Friday, 18 February 2011

Dungeons and Dragons 3.0

I never really enjoyed D&D after the 2nd Edition came out. I felt it was convoluted, overly complicated and uneccessarily detailed. I didn't really enjoy playing in the games I was invited to and I never even considered DMing it. In 1989 I gave up on D&D and lost myself in D6 Star Wars, WFRP and MERP.

So the whole 2nd edition explosion and subsequent collapse of TSR, the WotC D&D 3.0 and 3.5 passed me by, but in 2009 I was invited to play D&D 4th. I hadn't played D&D for 20 years so I figured what the hell - it won't kill me. It was fun, but once again I felt like there were lots of details in the game system that weren't needed. The cards and powers were just annoying and games felt like tactical simulations rather than roleplaying encounters. It just wasn't for me.

Last year I was asked to take part in a Pathfinder game. That was good, certainly better than D&D 4th, and I enjoyed it (all the way up to the TPK - damned electric iguanas!) and really liked the system.
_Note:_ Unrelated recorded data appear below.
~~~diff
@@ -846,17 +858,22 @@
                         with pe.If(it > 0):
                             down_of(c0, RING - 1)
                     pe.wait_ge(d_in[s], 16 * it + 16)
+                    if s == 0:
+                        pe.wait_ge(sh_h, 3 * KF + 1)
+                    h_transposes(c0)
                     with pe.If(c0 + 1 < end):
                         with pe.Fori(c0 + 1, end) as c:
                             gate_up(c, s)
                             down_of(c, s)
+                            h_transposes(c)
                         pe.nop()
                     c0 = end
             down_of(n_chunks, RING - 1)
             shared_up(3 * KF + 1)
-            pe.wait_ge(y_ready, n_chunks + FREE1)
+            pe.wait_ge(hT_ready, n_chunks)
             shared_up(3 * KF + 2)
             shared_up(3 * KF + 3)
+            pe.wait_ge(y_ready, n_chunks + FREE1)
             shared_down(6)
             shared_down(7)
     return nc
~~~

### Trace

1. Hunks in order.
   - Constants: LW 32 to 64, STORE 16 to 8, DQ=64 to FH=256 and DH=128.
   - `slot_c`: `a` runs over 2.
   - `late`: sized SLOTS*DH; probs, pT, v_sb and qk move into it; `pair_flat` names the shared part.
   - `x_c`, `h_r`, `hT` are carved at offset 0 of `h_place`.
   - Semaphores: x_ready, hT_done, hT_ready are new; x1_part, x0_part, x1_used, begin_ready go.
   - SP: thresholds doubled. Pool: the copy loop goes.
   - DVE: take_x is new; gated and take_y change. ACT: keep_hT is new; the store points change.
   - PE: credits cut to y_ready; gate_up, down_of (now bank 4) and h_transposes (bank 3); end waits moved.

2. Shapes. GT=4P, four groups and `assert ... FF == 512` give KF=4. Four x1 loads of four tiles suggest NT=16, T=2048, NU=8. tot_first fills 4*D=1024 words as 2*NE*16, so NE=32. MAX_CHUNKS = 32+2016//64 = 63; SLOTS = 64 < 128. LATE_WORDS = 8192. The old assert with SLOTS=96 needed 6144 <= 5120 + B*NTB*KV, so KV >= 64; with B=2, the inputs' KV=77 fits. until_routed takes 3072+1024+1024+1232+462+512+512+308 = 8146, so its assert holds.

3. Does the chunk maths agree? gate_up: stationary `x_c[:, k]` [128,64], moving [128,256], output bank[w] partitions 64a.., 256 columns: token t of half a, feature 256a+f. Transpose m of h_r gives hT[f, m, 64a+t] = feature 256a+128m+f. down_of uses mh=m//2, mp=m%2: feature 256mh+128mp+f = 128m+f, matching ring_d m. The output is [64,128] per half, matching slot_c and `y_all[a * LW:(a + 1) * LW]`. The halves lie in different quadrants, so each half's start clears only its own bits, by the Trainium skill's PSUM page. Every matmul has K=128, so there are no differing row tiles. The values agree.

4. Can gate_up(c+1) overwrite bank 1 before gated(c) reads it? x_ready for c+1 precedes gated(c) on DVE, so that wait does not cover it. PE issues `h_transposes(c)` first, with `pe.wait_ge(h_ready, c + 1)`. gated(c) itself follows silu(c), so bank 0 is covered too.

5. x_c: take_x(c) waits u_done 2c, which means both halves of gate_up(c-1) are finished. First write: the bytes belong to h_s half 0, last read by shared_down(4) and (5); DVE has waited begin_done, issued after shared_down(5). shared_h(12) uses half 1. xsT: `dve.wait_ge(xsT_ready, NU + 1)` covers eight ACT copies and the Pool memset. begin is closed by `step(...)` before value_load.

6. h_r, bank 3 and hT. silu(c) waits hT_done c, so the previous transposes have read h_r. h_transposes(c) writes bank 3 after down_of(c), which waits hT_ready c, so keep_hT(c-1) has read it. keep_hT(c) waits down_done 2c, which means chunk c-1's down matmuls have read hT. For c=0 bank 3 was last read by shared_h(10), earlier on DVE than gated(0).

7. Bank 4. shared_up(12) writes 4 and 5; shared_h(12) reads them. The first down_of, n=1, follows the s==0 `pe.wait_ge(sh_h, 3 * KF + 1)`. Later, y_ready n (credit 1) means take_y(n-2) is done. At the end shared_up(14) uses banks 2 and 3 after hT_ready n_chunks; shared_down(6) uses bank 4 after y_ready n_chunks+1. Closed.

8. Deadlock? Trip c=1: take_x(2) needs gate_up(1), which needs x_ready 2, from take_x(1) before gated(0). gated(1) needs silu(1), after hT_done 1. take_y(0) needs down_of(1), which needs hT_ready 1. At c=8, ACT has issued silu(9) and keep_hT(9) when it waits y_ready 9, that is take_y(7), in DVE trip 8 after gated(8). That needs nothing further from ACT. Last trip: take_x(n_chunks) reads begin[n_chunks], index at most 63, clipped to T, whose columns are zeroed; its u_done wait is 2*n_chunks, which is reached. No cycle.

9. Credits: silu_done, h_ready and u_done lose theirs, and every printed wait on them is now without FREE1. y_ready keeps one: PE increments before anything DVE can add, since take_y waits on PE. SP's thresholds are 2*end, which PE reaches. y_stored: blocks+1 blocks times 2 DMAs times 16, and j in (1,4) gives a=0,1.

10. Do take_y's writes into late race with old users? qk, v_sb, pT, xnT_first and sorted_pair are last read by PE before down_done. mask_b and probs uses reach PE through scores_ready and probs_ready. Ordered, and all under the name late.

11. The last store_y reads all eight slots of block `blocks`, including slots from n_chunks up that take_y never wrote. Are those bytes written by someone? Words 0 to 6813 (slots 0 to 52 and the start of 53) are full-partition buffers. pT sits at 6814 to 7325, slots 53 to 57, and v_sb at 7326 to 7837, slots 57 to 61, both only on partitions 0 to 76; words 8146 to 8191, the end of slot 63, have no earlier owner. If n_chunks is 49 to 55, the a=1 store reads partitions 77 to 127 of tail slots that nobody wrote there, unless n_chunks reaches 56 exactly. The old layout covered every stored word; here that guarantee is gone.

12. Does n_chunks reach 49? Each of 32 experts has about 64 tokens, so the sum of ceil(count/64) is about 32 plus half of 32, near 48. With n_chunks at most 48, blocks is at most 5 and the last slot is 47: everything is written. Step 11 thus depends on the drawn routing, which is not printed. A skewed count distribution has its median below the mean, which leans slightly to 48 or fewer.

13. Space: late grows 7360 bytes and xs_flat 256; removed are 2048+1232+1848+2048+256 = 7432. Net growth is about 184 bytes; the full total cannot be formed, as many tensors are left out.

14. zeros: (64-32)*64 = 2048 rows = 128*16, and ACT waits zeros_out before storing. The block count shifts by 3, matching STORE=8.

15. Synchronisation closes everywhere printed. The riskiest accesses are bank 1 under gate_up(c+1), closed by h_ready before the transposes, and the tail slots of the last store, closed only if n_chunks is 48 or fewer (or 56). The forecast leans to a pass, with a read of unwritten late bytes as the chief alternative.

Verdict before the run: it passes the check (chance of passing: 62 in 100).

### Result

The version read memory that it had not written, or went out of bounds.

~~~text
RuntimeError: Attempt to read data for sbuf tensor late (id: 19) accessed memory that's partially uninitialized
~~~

Then I was invited to another group to play D&D 3.5, which was very good. The DM stripped down the rules to her requirements and the game was less about the mechanics and more about the story she was trying to tell and the adventures she wanted us to have. That was my kind of game - rules light with plenty of roleplaying opportunities.

So, I figured, what could I do with it, a guy who hasn't touched D&D for twenty years? In fact, the last time I DM'd a D&D game must have been 1988 or thereabouts, just before Star Wars D6 took up most of my time. That's 23 years out of the D&D DM loop. I figured I'd start at the beginning and carry on from where I left off. I didn't want to get involved with 2nd edition again so I picked up the three core D&D 3.0 books and I've spent the last day going through them.

Honestly, it's a really good little game, much better than I figured it was going to be. It was highly adaptable and easy to absorb, and I can drop or change rules willy-nilly with very little effort. I'm even considering a gaming world now - my own Stormland from my free SKETCH system games on my website I'll make a few changes and add some monsters and races but the premise can remain the same and the players (and me!) can map as they travel. A solid, dark fantasy setting.

I know there were some changes made to the system in 3.5 and then Pathfinder but these mean little to me, to be honest, as I can make relevant changes myself. If they do spoil the gameplay then I might consider another purchase (probably Pathfinder and not the currently £40 a book 3.5) but right now I'm enjoying the system and the sense of nostalgia that D&D 3.0 is giving me. I'm looking forward to giving it a go.

I know a lot of gamers saw problems in 3.0 and, from what I understand, there is a sense that the books were rushed out before they were properly polished which contributed to these problems, but I'm not really seeing it. It's a pretty solid game and right now D&D 3.0 suits my approach to roleplaying well, primarily because I can modify the rules to suit me and especially now that I'm looking for more simplicity in a game.

Yeah, 'D&D' and 'simplicity'. Never thought I'd use those two words in the same sentence.


  1. If you do want to, you can pick the 3.5 core books up on eBay for much less than £40 a shot - just look at the covers carefully to make sure you're getting a 3.5 rather than a 3.0.

  2. Wise choice! Most of the changes in 3.5 were solutions to mostly inexistent problems. The 3.5 revision increases the rules bloat for little or no return, for example: more (and useless) feats, more tactically oriented (counting diagonal squares, yeah!), nerfing of spells, stupid paladin warmount which appears out of thin air, incredibly complex system of weapon sizes; I could go on. Overall, the 3.5 revision is just a money grab, and it shows; it has been poorly playtested (as admitted by the authors themselves) whereas 3.0 is a labour of love (and it shows).